- Task prompt
Copy each line below that has "stage".

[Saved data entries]
..........
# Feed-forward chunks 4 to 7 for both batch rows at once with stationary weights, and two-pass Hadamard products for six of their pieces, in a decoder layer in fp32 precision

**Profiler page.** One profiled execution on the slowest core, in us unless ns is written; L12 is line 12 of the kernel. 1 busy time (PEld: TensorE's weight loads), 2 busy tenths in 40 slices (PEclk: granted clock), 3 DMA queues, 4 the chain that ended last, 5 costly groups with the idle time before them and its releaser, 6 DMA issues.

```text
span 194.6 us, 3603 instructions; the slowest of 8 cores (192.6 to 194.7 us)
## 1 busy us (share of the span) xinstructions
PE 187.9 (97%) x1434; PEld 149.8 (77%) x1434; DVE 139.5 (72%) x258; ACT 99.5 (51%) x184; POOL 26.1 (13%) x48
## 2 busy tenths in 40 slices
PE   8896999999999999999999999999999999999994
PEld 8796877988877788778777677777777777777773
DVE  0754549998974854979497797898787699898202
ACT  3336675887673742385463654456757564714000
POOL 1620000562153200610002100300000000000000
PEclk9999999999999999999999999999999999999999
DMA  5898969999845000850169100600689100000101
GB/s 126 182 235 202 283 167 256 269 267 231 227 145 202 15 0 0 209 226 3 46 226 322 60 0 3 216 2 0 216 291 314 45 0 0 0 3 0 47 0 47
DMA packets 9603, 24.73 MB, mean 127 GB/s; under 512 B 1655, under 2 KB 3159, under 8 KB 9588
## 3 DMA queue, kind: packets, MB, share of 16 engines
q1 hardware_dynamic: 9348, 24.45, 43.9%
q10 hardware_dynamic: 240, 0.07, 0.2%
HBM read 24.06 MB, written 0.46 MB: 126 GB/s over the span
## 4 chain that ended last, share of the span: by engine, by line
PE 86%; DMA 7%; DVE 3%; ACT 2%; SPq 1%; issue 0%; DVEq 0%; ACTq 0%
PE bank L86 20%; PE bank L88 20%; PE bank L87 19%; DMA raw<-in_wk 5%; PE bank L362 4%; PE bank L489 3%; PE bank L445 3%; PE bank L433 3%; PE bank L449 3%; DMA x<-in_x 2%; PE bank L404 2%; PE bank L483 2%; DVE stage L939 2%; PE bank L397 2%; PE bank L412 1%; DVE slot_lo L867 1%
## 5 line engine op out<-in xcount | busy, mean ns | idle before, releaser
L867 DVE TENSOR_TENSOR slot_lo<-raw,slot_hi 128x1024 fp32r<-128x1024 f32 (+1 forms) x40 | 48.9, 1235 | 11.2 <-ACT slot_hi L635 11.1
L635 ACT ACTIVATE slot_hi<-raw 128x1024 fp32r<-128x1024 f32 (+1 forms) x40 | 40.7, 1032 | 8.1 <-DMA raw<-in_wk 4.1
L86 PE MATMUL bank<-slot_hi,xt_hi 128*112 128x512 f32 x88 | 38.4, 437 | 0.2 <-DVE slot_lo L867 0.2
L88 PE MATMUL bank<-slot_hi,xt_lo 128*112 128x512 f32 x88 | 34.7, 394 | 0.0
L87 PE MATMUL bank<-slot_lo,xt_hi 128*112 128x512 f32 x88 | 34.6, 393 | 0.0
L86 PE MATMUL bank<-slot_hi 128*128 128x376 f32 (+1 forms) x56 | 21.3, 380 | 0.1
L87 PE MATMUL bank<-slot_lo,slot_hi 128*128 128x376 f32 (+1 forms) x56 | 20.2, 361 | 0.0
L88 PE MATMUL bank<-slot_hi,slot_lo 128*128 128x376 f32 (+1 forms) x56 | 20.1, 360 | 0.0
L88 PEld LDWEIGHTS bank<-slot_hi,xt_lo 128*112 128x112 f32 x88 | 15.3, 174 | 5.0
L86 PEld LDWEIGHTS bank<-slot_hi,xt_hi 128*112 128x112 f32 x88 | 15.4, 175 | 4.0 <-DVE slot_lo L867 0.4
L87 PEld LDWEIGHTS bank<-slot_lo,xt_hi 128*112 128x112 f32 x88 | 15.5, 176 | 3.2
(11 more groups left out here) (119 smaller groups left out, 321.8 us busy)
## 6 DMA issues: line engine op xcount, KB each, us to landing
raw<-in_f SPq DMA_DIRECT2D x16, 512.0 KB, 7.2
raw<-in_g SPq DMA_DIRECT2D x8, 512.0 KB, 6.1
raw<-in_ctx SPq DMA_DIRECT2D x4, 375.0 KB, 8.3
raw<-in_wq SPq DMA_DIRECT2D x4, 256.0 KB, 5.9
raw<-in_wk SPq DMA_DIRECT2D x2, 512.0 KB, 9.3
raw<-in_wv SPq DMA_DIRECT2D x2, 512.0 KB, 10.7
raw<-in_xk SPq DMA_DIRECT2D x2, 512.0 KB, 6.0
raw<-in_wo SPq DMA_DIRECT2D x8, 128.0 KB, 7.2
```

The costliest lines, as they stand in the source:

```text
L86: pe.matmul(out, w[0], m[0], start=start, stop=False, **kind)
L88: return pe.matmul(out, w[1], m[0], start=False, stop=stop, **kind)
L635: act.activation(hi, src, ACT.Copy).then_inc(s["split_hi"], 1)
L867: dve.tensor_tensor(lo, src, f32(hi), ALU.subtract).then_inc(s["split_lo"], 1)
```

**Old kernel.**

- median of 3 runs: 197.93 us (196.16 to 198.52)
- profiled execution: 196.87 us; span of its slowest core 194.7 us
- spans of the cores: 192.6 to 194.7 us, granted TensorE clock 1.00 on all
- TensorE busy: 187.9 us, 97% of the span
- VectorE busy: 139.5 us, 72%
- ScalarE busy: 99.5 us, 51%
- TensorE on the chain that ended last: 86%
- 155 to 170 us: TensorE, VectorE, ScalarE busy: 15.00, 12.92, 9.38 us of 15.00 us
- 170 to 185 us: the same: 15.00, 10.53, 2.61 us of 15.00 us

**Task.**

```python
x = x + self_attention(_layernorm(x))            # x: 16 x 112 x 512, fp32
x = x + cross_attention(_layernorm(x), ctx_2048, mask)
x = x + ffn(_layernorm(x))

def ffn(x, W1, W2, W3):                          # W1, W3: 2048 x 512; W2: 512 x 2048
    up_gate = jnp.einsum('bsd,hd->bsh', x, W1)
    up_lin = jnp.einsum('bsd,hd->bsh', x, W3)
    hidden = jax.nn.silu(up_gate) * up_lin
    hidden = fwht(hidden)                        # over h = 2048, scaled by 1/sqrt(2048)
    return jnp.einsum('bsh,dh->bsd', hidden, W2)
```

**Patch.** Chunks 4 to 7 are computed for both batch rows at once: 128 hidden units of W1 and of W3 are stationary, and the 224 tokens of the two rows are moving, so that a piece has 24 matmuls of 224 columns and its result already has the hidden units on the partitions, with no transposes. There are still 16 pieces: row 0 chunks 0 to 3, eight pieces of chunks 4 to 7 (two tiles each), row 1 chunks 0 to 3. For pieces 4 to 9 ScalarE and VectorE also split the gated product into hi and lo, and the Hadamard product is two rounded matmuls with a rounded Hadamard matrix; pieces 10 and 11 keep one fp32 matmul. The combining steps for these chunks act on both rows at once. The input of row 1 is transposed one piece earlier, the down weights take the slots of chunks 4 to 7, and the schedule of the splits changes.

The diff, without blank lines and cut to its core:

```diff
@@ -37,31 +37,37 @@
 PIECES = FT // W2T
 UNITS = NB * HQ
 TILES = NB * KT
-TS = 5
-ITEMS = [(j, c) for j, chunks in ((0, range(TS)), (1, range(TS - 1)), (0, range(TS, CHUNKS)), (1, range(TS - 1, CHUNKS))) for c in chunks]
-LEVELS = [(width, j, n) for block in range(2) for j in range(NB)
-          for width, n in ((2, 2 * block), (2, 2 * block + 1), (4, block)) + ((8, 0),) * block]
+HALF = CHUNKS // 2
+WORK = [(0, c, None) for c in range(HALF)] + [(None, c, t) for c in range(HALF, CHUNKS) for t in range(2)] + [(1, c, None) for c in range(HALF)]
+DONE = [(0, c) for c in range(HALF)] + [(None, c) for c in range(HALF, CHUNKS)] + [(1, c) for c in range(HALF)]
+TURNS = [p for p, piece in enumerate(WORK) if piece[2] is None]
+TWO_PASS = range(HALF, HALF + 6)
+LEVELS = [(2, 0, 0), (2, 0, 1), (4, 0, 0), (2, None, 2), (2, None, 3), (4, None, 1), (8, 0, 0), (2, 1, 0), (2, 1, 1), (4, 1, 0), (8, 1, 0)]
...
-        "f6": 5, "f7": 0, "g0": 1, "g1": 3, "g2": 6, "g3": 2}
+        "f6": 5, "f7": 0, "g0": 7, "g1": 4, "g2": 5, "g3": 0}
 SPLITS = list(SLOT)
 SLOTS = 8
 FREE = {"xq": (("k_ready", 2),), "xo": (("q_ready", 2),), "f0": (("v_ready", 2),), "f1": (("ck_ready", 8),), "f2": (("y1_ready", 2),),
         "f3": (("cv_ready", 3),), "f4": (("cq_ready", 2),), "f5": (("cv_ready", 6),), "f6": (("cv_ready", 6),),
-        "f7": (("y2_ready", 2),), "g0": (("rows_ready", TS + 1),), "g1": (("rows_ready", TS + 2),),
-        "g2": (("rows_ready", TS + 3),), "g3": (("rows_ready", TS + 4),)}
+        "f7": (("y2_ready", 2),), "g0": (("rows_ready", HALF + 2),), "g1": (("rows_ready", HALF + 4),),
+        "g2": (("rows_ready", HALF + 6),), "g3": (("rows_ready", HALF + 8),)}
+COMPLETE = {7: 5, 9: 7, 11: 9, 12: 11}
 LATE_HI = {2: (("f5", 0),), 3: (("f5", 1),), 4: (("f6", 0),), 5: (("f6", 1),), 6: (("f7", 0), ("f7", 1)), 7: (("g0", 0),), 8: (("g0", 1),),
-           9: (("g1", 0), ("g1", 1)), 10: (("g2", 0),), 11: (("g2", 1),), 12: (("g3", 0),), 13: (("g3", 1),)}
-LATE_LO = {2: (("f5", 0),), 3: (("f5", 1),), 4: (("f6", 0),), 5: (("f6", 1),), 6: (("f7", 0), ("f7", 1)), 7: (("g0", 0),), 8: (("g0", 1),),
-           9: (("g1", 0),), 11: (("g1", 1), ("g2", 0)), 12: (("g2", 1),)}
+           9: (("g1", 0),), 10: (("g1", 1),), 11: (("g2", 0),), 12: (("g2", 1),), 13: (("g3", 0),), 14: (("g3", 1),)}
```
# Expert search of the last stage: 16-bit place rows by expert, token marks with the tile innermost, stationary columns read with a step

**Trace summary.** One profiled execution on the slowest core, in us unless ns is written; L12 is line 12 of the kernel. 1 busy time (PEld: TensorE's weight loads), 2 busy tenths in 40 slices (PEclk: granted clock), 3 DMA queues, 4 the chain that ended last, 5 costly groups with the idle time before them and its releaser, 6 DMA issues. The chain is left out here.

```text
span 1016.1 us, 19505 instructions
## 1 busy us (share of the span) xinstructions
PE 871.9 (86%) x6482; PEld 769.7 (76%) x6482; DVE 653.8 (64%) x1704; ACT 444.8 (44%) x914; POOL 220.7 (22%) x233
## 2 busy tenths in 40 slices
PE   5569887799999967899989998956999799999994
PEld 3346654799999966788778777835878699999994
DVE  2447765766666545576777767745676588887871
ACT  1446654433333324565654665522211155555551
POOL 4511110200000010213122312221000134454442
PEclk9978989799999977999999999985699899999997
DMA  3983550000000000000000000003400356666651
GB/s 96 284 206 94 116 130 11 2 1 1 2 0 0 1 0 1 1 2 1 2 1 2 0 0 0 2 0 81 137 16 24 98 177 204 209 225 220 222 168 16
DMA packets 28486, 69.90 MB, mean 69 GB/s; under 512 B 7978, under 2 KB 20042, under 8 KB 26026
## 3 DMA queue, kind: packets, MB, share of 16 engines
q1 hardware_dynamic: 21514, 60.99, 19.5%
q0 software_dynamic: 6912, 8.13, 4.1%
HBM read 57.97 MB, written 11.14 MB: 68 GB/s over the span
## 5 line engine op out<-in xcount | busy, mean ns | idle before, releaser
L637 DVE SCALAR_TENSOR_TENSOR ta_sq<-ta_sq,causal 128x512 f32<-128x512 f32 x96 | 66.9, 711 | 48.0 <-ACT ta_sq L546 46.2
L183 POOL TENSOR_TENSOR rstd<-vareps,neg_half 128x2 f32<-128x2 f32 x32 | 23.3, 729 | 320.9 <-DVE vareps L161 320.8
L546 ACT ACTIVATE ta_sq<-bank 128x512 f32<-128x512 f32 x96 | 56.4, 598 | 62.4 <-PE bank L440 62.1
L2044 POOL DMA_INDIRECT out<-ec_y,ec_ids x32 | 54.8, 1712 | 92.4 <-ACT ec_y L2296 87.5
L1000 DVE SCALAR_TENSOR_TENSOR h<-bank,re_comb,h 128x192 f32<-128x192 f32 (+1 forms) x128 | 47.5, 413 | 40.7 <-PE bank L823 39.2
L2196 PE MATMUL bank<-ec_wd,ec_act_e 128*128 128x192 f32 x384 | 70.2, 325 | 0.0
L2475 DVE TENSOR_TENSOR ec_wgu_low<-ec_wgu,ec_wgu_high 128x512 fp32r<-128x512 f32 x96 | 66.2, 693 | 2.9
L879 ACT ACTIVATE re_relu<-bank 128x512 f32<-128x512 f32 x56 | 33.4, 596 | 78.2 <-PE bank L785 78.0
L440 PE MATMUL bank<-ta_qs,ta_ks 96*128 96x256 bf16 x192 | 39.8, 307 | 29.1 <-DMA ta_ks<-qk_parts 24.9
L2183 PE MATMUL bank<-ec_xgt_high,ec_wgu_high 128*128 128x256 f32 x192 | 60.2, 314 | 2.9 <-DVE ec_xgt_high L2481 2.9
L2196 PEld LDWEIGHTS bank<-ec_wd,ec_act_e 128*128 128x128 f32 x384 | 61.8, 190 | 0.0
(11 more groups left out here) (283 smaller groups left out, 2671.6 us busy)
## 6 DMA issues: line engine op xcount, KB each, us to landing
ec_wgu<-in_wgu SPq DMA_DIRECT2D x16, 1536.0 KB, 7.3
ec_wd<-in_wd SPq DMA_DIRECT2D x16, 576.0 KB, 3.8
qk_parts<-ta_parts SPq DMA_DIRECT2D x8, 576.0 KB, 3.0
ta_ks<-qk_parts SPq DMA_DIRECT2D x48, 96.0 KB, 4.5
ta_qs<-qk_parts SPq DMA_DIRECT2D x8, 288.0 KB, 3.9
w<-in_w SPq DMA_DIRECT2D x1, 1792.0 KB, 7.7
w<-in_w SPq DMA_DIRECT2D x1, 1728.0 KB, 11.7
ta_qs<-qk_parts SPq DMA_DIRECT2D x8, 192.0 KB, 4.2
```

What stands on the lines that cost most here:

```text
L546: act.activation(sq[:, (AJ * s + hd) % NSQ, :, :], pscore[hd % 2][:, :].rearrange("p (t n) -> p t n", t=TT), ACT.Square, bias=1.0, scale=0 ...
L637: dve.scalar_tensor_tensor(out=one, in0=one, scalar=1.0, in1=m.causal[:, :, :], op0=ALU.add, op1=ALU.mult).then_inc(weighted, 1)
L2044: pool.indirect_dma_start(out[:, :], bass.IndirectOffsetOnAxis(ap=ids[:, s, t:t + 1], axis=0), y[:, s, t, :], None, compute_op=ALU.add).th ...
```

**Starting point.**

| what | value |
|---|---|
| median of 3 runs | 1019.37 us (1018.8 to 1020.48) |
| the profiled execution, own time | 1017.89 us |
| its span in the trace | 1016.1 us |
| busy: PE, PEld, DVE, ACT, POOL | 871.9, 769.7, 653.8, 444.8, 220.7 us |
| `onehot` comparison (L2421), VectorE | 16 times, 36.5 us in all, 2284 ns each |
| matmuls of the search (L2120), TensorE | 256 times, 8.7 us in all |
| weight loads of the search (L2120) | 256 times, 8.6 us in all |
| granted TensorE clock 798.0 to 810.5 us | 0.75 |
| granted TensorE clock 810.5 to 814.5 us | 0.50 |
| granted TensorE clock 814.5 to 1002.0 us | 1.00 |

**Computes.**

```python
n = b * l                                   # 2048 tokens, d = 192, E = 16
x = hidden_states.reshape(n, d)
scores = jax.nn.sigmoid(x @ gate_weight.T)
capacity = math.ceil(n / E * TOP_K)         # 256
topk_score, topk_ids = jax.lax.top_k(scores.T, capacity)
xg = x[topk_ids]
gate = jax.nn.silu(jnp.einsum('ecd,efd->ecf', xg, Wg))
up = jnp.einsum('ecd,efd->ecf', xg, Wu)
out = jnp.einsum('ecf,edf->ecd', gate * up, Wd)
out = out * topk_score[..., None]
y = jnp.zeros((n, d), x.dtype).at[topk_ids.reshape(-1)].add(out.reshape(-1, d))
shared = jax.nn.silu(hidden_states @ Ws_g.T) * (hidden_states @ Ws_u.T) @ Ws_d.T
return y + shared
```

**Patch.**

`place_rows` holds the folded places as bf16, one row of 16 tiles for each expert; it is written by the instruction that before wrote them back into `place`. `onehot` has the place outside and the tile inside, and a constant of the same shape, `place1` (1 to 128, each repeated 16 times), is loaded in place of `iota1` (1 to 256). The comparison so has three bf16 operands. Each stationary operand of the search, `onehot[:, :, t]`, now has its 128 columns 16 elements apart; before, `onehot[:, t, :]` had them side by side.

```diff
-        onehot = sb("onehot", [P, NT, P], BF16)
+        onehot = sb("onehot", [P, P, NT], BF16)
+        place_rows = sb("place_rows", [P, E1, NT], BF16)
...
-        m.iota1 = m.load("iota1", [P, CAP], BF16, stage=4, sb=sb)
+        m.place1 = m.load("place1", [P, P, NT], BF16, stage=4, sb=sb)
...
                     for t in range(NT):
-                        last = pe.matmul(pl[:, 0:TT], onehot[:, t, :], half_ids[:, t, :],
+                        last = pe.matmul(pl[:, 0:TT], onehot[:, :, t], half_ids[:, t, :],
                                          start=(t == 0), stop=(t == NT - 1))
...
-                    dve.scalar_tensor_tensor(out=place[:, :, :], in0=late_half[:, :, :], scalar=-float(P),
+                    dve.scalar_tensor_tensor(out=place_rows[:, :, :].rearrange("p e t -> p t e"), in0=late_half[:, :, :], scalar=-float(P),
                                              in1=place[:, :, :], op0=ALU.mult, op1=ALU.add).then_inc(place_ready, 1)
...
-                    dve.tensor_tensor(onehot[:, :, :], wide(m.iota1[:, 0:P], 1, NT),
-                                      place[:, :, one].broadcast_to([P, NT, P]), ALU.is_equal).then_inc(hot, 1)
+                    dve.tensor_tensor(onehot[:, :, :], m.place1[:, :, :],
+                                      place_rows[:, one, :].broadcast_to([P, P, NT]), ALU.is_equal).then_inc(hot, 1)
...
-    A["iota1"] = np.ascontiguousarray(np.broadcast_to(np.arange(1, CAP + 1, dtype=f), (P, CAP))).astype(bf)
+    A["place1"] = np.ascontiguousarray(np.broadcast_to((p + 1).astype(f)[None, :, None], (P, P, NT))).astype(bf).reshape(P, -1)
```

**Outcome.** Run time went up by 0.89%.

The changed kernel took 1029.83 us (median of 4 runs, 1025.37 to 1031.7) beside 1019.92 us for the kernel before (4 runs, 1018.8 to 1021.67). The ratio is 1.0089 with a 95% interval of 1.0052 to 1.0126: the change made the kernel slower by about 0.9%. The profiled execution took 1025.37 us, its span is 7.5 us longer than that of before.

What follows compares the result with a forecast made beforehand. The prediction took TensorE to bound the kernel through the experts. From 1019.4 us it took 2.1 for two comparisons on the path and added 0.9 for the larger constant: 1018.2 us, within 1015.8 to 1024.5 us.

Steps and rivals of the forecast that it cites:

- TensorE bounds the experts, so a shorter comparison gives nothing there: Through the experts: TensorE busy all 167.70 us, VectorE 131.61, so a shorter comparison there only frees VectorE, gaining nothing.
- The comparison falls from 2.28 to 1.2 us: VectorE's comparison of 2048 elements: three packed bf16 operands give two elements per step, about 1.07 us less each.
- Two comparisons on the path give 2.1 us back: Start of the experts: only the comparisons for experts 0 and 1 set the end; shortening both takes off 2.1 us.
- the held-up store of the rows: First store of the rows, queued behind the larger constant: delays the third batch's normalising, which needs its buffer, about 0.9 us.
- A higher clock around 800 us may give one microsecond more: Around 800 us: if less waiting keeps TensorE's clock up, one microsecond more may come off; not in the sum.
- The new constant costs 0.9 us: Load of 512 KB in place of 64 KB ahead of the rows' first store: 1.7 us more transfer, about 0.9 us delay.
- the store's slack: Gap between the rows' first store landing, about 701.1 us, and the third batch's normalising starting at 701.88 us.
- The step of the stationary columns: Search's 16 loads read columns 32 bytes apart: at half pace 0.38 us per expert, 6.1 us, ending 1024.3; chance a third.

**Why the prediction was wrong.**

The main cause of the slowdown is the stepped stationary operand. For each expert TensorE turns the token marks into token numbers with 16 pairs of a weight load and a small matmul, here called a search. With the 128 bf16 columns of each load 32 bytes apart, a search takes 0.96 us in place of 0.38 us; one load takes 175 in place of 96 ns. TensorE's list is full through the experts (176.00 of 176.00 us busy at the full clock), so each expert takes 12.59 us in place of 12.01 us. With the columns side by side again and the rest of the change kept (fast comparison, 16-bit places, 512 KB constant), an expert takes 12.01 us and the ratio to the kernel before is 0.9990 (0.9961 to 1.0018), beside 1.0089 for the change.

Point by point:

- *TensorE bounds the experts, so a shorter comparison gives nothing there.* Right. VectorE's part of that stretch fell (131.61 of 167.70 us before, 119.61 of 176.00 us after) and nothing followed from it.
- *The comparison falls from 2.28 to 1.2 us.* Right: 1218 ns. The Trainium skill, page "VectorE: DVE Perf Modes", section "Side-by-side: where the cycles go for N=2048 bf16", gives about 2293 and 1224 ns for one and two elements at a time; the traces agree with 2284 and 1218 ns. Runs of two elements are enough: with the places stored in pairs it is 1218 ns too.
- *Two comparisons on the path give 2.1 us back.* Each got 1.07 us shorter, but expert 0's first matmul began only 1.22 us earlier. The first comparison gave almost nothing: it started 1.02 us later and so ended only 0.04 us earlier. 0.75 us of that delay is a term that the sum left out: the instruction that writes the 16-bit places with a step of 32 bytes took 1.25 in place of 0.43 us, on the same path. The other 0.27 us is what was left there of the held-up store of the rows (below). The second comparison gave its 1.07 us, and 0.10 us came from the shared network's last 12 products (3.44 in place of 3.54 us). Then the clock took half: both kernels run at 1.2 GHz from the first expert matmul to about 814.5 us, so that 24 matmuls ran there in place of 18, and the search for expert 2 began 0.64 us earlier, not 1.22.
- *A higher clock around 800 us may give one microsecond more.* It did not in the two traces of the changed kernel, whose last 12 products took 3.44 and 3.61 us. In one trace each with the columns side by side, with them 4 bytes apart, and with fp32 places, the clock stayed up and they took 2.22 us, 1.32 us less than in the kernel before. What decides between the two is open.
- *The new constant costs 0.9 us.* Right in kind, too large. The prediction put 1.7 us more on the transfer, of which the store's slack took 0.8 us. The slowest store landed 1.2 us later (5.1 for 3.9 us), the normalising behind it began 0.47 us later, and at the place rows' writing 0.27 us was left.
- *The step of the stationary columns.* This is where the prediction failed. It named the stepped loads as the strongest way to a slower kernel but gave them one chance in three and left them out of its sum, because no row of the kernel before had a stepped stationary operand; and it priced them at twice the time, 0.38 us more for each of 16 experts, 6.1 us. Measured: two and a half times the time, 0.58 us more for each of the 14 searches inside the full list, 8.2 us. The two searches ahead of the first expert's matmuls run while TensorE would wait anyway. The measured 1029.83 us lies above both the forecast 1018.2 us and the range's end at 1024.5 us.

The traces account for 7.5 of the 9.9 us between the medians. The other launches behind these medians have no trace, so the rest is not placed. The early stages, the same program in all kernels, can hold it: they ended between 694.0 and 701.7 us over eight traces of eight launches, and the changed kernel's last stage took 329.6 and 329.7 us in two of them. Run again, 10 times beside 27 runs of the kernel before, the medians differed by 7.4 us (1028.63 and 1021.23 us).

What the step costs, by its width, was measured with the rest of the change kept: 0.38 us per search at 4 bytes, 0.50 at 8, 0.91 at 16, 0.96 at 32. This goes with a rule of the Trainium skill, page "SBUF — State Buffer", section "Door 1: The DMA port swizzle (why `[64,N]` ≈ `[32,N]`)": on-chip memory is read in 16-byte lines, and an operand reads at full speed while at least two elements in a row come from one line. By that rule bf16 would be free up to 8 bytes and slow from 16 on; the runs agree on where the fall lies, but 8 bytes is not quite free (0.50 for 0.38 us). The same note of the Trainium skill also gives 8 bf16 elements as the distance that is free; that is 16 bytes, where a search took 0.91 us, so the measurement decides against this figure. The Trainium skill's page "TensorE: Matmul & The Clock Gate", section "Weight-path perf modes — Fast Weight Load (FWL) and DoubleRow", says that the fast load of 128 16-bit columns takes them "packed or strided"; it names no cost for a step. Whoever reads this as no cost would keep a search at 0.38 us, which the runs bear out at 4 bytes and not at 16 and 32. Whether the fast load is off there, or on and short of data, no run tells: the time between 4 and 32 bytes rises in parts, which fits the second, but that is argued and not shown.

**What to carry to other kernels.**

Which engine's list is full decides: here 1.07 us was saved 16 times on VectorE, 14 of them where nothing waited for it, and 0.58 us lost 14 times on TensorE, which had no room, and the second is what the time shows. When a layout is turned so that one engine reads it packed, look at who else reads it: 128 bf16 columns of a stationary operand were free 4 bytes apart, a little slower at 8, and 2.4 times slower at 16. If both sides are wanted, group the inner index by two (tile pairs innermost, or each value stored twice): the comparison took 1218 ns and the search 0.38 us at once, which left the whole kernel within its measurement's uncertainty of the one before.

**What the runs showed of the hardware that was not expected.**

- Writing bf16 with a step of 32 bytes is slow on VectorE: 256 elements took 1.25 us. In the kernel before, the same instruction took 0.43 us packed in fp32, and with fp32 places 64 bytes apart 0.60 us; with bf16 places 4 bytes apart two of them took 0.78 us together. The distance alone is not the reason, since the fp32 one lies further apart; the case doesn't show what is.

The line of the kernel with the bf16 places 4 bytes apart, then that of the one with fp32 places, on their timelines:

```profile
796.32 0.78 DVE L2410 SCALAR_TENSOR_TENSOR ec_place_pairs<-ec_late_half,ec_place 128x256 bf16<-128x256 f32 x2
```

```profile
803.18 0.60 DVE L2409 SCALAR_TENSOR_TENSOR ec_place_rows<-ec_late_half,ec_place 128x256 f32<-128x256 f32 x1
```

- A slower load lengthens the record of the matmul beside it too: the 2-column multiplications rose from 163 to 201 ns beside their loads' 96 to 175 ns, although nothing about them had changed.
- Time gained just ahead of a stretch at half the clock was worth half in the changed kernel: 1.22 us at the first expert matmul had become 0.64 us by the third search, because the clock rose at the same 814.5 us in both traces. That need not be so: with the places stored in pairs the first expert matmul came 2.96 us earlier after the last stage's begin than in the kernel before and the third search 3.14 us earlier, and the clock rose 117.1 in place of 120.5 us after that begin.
..........
- Answer space
PE bank L86 20%; PE bank L88 20%; PE bank L87 19%; DMA raw<-in_wk 5%; PE bank L362 4%; PE bank L489 3%; PE bank L445 3%; PE bank L433 3%; PE bank L449 3%; DMA x<-in_x 2%; PE bank L404 2%; PE bank L483 2%; DVE stage L939 2%; PE bank L397 2%; PE bank L412 1%; DVE slot_lo L867 1%
# Expert search of the last stage: 16-bit place rows by expert, token marks with the tile innermost, stationary columns read with a step
-        m.iota1 = m.load("iota1", [P, CAP], BF16, stage=4, sb=sb)
+        m.place1 = m.load("place1", [P, P, NT], BF16, stage=4, sb=sb)
The traces account for 7.5 of the 9.9 us between the medians. The other launches behind these medians have no trace, so the rest is not placed. The early stages, the same program in all kernels, can hold it: they ended between 694.0 and 701.7 us over eight traces of eight launches, and the changed kernel's last stage took 329.6 and 329.7 us in two of them. Run again, 10 times beside 27 runs of the kernel before, the medians differed by 7.4 us (1028.63 and 1021.23 us).
- Time gained just ahead of a stretch at half the clock was worth half in the changed kernel: 1.22 us at the first expert matmul had become 0.64 us by the third search, because the clock rose at the same 814.5 us in both traces. That need not be so: with the places stored in pairs the first expert matmul came 2.96 us earlier after the last stage's begin than in the kernel before and the third search 3.14 us earlier, and the clock rose 117.1 in place of 120.5 us after that begin.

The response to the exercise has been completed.